Il est aidé dans cette entreprise par certains étudiants et universitaires chinois qui, motivés par la croyance erronée qu’aimer le PCC équivaut à aimer la Chine, cherchent à travers leurs études à renforcer la puissance internationale de la Chine. Toute menace contre le pouvoir du PCC est perçue par ces personnes, qui communiquent avec l’appareil de sécurité chinois et sont parfois elles-mêmes membres de l’appareil de sécurité chinois, comme quelque chose qui doit être réprimé, quel que soit le dévouement désuet des universités étrangères au libre échange d’idées.
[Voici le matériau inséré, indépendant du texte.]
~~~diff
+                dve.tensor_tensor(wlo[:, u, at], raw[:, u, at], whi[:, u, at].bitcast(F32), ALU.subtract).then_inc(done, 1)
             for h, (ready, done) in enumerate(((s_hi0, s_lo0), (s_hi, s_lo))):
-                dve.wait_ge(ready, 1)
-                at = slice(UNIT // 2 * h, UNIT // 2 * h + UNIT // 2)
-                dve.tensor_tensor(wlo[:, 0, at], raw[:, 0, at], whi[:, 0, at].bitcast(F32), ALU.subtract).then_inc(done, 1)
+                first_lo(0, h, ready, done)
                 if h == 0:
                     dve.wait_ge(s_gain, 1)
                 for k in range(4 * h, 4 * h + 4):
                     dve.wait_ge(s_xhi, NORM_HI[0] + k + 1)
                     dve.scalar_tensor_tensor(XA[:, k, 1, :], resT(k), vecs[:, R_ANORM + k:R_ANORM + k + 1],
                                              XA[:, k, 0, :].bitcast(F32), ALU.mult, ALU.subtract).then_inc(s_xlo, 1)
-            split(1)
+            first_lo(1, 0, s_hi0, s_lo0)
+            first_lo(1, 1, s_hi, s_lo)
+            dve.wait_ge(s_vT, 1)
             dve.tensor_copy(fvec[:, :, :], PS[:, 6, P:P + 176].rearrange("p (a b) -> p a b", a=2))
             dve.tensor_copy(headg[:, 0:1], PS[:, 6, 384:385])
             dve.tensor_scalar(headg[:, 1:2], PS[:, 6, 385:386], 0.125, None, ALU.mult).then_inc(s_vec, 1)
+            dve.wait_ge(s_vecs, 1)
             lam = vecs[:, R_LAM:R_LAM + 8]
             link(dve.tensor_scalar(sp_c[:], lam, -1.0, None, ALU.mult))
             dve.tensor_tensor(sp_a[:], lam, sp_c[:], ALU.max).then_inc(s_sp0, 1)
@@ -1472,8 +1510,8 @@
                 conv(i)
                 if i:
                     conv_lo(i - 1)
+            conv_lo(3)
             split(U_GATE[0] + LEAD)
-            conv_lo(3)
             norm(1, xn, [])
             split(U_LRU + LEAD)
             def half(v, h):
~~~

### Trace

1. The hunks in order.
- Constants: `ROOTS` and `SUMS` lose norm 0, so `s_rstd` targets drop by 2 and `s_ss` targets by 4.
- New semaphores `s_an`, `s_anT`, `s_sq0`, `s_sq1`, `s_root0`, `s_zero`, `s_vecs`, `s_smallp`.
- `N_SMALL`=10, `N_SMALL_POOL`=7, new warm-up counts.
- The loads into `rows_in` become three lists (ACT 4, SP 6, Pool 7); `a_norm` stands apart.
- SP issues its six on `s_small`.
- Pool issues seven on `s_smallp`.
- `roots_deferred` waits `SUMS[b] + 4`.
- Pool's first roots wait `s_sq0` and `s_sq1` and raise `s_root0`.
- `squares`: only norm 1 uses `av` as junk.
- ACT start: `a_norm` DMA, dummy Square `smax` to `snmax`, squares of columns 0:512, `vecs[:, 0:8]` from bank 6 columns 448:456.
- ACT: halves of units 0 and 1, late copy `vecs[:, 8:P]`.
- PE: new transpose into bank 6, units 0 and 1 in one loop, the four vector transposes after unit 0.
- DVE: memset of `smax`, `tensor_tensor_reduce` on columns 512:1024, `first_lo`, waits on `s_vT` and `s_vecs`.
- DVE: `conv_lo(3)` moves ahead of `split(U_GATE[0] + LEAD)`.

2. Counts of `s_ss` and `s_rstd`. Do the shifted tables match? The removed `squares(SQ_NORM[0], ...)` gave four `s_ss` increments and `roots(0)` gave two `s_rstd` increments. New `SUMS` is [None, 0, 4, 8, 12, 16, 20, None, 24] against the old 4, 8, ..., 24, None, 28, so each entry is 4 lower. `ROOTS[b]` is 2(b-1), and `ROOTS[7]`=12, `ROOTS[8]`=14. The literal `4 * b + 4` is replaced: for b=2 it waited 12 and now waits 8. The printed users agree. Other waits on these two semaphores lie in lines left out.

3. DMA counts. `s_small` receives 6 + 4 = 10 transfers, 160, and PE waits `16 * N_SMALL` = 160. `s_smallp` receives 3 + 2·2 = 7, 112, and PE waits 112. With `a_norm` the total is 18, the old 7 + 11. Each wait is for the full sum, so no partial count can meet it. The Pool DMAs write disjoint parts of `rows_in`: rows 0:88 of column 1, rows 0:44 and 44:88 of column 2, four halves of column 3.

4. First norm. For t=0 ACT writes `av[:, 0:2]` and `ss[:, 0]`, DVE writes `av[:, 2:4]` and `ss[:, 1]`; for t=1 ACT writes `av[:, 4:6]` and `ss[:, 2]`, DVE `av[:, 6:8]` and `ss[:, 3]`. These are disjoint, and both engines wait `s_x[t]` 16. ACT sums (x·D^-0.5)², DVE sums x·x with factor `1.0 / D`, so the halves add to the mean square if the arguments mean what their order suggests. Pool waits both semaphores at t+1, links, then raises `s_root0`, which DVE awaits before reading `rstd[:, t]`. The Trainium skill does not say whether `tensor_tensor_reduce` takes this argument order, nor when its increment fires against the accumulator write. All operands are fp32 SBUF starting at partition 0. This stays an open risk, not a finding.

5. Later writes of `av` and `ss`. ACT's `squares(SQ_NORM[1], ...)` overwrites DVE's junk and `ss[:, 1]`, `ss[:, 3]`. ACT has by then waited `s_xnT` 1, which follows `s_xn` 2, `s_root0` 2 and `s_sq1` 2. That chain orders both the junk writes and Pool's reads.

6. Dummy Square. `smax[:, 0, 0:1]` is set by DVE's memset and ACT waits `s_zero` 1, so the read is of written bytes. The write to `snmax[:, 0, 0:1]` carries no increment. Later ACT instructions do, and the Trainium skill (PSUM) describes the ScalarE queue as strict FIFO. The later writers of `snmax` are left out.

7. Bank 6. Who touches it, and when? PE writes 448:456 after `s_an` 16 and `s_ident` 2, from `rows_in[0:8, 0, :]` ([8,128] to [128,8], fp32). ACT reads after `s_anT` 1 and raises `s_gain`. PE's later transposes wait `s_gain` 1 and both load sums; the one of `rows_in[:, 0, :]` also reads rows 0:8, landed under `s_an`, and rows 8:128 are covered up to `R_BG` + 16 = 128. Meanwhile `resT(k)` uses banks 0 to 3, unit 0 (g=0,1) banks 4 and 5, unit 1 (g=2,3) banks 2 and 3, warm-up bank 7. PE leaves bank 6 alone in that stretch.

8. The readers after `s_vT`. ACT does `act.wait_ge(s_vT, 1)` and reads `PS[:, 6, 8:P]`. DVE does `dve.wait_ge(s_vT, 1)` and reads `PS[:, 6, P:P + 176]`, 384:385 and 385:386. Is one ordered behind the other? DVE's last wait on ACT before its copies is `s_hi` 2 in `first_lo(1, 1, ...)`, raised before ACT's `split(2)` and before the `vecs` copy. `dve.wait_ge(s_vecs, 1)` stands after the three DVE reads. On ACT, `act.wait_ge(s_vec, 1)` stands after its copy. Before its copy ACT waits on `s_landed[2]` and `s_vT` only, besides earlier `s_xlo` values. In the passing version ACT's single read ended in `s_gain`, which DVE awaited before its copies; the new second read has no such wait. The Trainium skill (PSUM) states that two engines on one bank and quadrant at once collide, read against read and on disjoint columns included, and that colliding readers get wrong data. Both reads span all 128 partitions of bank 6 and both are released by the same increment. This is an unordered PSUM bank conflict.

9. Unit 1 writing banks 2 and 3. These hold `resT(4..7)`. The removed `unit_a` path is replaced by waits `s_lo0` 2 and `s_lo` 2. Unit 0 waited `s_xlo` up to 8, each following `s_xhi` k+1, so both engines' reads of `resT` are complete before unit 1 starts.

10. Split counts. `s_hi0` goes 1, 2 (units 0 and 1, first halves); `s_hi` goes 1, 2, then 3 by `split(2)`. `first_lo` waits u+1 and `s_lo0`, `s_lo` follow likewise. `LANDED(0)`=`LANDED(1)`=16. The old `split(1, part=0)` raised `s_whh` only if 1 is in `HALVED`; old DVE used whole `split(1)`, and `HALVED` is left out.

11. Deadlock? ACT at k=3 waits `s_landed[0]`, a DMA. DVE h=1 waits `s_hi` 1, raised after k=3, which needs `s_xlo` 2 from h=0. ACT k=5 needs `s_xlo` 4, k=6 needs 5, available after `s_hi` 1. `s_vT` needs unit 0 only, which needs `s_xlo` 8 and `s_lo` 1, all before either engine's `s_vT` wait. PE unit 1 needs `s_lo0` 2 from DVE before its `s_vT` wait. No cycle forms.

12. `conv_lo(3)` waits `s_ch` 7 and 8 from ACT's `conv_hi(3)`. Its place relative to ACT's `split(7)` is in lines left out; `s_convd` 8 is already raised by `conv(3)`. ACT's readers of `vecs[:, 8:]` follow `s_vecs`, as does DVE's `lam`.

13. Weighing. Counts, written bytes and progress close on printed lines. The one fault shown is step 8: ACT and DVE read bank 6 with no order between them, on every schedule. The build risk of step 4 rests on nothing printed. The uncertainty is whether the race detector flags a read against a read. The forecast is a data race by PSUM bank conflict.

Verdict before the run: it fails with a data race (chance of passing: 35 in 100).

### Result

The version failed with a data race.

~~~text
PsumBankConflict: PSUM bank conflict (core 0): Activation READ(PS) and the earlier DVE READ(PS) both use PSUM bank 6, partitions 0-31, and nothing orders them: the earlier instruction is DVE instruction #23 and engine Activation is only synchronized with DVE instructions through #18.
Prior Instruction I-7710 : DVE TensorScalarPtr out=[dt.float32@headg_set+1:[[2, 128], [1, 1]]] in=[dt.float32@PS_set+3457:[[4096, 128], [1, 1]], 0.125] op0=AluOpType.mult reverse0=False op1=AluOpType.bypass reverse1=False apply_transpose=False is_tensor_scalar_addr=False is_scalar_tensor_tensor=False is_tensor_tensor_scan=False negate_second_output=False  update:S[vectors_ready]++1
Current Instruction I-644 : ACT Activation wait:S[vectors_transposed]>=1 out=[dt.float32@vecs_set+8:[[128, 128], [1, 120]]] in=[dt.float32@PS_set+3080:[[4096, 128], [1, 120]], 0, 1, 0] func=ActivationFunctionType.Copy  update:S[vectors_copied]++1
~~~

« Si les étudiants chinois qui continuent de venir aux États-Unis pour étudier devaient faire face au genre d’intimidation que leurs frères et sœurs chez eux subissent déjà, ce serait une honteuse trahison de tout ce que les universités professent défendre. ”

Un véhicule clé (mais pas exclusif) de cette tentative de nier le droit des membres chinois des communautés universitaires occidentales à débattre de l’avenir de leur pays est l’Association des étudiants et universitaires chinois (CSSA – une entité du PCC. Les affiliés de cette organisation ont commencé à être établi dans les universités occidentales au début des années 1980, lorsque les étudiants chinois ont commencé à être autorisés par le PCC pour la première fois depuis 1949 à étudier dans de telles écoles.

Partout où les étudiants chinois peuvent être trouvés à l’étranger en nombre significatif, il y aura un chapitre CSSA. Et ces chapitres tentent régulièrement d’empêcher les orateurs, les manifestations et l’activisme contre la politique du gouvernement chinois , notamment ceux qui défendent les droits de l’homme au Tibet, au Xinjiang et à Hong Kong. En effet, certains affiliés ont été décertifiés dans quelques universités pour un tel comportement.